In the earlier evaluation matrix, 35% weightage was given to NPV, while 30% weightage was given to cash upfront. All the other parameters remained the same as per earlier approved evaluation criteria for bidders.
By Ankur Mishra
Lenders to the beleaguered Dewan Housing Finance (DHFL) discussed the revised evaluation matrix of bidders in the committee of creditors’ (CoC) meeting held on March 11. During the meeting, it was decided that 5% more weightage will be given to net present value (NPV), compared with the previous plan. The new evaluation criteria gives 40% weightage to NPV, 30% weightage to cash upfront, 10% for capital infusion, 5% to equity stake and remaining 15% evaluation will be done based on qualitative parameters.
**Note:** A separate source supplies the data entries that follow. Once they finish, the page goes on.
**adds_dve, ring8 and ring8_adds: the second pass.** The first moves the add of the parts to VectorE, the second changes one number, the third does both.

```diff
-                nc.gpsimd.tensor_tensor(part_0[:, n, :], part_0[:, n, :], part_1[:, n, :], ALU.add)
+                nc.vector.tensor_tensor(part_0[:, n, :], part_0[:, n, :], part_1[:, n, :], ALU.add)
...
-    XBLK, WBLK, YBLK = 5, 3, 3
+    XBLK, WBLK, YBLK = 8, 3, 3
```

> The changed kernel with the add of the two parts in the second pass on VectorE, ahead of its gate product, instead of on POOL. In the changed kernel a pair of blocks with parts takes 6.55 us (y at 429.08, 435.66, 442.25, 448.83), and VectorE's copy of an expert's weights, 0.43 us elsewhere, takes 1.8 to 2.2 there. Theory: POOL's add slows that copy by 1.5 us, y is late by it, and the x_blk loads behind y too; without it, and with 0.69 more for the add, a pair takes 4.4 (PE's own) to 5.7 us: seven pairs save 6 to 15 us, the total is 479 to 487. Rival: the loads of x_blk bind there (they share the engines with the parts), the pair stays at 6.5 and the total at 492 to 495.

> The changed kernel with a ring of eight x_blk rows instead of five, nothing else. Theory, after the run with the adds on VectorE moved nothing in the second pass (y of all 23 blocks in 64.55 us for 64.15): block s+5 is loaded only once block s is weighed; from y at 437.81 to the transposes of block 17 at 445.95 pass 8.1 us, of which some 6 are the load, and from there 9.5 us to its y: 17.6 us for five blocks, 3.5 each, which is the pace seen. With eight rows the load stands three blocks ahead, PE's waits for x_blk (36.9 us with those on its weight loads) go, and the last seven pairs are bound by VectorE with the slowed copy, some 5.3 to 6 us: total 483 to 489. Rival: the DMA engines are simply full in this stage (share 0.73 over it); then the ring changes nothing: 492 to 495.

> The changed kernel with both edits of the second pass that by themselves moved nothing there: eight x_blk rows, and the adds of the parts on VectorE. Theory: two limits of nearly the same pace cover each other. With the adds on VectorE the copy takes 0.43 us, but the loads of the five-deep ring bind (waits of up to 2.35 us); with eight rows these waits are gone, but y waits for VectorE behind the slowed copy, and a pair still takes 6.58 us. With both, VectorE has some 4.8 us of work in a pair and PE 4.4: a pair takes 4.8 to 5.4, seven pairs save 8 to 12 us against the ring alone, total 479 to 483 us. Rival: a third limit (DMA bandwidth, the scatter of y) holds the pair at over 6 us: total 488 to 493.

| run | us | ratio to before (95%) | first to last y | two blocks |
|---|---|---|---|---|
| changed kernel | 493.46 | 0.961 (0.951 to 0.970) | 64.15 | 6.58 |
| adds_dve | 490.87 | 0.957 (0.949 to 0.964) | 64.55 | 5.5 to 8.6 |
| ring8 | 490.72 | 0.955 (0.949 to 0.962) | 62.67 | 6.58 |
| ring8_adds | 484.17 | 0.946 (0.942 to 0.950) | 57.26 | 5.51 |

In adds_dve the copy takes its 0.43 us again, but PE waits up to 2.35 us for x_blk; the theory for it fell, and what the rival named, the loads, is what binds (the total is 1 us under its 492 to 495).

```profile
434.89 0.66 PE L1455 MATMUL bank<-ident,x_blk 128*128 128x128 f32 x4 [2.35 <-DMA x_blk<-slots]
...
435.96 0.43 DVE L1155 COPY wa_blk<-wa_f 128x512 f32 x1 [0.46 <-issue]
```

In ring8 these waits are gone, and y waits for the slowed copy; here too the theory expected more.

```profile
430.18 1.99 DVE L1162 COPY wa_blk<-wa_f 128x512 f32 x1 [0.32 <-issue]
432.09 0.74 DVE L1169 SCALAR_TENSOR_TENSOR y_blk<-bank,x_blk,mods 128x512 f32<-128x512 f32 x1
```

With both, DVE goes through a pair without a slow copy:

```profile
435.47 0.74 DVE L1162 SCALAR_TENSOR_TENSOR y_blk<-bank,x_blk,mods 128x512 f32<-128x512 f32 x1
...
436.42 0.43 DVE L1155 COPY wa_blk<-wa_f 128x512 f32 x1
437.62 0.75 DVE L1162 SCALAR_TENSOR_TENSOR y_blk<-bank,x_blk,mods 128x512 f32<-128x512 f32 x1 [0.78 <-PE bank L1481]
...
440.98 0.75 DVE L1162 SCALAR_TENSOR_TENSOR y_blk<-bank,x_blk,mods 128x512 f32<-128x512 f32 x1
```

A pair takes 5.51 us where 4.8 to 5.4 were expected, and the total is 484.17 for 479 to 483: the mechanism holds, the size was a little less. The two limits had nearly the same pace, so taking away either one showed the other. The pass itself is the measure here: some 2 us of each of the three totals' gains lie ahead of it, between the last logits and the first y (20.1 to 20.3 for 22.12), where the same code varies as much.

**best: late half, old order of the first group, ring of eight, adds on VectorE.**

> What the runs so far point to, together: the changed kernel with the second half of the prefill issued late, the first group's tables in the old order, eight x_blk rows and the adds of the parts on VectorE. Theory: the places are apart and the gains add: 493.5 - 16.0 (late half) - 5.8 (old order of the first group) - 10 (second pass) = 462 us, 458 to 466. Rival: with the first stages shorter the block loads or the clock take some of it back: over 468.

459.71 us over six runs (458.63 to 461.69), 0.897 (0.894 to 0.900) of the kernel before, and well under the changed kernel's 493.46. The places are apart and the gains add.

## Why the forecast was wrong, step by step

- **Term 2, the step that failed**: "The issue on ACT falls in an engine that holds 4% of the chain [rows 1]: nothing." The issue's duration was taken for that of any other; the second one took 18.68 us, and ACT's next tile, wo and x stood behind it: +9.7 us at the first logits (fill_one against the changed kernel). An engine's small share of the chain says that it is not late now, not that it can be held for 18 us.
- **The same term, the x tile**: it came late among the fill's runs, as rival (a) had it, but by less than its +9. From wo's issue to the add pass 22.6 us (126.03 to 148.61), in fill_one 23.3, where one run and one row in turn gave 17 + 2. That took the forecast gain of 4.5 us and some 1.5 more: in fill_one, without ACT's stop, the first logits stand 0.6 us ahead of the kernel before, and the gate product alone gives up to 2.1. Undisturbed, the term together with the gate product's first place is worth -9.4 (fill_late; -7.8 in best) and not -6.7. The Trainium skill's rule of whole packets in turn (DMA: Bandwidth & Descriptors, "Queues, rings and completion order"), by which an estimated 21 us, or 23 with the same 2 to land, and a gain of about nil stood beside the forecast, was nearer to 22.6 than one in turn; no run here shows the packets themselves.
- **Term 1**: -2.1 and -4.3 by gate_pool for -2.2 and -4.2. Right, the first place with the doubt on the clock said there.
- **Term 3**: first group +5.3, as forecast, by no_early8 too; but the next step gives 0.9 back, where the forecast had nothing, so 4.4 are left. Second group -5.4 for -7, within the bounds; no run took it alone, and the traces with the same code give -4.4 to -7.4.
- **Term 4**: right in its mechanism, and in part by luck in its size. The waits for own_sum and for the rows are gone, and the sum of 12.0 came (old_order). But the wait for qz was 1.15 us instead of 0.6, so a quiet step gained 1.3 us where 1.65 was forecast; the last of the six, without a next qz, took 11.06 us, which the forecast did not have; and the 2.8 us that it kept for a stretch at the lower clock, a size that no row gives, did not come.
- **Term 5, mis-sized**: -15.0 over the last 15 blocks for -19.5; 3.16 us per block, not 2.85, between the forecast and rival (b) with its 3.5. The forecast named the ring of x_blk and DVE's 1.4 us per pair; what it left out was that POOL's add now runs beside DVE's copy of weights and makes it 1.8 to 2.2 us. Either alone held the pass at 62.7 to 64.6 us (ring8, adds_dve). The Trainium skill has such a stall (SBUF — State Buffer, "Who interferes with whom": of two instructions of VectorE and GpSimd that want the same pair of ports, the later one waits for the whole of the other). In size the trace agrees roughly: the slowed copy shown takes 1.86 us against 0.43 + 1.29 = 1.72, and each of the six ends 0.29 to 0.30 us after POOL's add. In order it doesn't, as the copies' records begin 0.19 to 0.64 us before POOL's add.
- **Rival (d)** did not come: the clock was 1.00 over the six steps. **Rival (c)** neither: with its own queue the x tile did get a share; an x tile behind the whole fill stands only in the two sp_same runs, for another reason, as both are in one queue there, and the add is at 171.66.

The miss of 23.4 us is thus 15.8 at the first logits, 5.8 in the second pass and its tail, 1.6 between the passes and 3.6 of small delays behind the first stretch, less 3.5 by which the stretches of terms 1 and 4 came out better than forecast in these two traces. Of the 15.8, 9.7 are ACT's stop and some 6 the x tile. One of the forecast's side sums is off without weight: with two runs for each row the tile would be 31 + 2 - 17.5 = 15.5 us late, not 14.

The qualitative parameters include track record of resolution applicant and its key management personals. In the earlier evaluation matrix, 35% weightage was given to NPV, while 30% weightage was given to cash upfront. All the other parameters remained the same as per earlier approved evaluation criteria for bidders.
FE has learned that 24 applicants had submitted expressions of interest (EoIs) for DHFL. The company had given the option to bidders to bid for the whole company or in parts. Under Option I, suitors were invited to submit EoIs for the entire business of DHFL. Under Option II, prospective resolution applicants were invited to submit EOIs for one or more groups or a combination of any assets in isolation across different groups of DHFL.
Of the 24 applicants, 14 had submitted EoIs for the entire business of DHFL. KKR India Financial Services, Welspun Group, Adani Group, Oaktree Capital, ARCIL Asset Reconstruction Company and Bain Capital were among the suitors who placed EOIs under Option I to take over the entire business.
Any resolution applicant will have to keep `500-crore earnest money deposit to bid for the whole company. If the bid is made in combination of two or more parts, `550 crore needs to be deposited. The minimum deposit is `100 crore for the SRA category.